Ostermann, N., Lavie, A., Padiyar, S., Brundiers, R., Veit, T., Reinstein, J., et al. (2000). Potentiating AZT activation: Structures of wild-type and mutant human thymidylate kinase suggest reasons for the mutants' improved kinetics with the HIV prodrug metabolite AZTMP. Journal of Molecular Biology (London), 304(1), 43-53. doi:10.1006/jmbi.2000.4175.

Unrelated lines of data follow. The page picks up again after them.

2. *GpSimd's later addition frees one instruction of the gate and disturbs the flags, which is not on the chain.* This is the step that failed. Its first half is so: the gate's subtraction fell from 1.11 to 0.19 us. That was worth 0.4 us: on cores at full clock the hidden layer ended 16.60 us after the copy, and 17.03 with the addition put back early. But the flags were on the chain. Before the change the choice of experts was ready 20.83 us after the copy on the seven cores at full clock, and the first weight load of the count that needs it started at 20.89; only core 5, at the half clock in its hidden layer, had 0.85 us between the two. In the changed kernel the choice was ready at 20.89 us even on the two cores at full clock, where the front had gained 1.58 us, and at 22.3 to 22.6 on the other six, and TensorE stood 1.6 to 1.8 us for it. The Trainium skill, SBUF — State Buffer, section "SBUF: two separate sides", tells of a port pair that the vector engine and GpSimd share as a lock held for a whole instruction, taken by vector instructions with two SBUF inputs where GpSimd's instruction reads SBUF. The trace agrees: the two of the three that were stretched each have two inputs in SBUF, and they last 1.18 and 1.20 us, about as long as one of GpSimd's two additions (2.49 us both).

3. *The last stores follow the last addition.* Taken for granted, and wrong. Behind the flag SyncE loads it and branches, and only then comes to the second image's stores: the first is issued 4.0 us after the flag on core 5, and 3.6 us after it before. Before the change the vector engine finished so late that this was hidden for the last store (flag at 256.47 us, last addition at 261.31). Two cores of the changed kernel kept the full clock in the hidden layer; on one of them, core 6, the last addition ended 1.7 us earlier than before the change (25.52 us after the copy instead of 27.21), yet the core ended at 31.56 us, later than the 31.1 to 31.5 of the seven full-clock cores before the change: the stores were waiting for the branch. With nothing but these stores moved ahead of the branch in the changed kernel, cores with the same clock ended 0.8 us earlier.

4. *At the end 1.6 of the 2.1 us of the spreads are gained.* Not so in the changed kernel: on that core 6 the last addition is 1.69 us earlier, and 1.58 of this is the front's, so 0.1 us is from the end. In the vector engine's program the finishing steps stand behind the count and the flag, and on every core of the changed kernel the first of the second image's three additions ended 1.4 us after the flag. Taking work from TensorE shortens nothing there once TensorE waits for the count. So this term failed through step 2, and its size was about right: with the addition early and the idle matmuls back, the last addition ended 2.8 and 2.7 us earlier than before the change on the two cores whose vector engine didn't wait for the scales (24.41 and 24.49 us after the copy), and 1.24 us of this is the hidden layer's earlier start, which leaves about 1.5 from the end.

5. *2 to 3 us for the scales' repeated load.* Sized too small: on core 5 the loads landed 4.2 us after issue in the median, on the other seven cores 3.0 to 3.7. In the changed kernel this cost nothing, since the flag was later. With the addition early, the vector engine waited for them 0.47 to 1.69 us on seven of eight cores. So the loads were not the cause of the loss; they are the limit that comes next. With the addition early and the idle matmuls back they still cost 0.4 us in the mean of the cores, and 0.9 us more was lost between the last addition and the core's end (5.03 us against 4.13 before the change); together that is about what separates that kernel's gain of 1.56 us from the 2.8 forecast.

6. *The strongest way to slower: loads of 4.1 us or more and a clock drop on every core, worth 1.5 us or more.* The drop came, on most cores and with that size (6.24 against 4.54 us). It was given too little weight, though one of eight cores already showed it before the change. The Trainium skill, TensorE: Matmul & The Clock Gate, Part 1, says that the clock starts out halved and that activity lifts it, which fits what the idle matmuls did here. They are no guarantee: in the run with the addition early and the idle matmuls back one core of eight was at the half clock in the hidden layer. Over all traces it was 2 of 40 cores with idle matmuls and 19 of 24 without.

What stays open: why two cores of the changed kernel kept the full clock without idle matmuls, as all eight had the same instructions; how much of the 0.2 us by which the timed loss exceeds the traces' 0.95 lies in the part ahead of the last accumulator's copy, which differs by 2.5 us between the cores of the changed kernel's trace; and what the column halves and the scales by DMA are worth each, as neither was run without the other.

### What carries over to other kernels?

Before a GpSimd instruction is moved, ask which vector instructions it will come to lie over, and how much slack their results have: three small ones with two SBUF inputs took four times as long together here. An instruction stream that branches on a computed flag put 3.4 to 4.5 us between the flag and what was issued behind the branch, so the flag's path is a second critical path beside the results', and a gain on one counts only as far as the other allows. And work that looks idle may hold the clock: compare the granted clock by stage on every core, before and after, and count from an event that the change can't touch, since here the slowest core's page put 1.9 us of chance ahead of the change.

Cite as: http://hdl.handle.net/11858/00-001M-0000-002C-215D-E
Abstract
The 60-fold reduced phosphorylation rate of azidothymidine (AZT) monophosphate (AZTMP), the partially activated AZT metabolite, by human thymidylate kinase (TMPK) severely limits the efficacy of this anti-HIV prodrug. Crystal structures of different TMPK nucleotide complexes indicate that steric hindrance by the azido group of AZTMP prevents formation of the catalytically active closed conformation of the P-loop of TMPK. The F105Y mutant and a chimeric mutant that contains sequences of the human and Escherichia coli enzyme phosphorylate AZTMP 20-fold faster than the wild-type enzyme. The structural basis of the increased activity is assigned to stabilization of the closed P-loop conformation.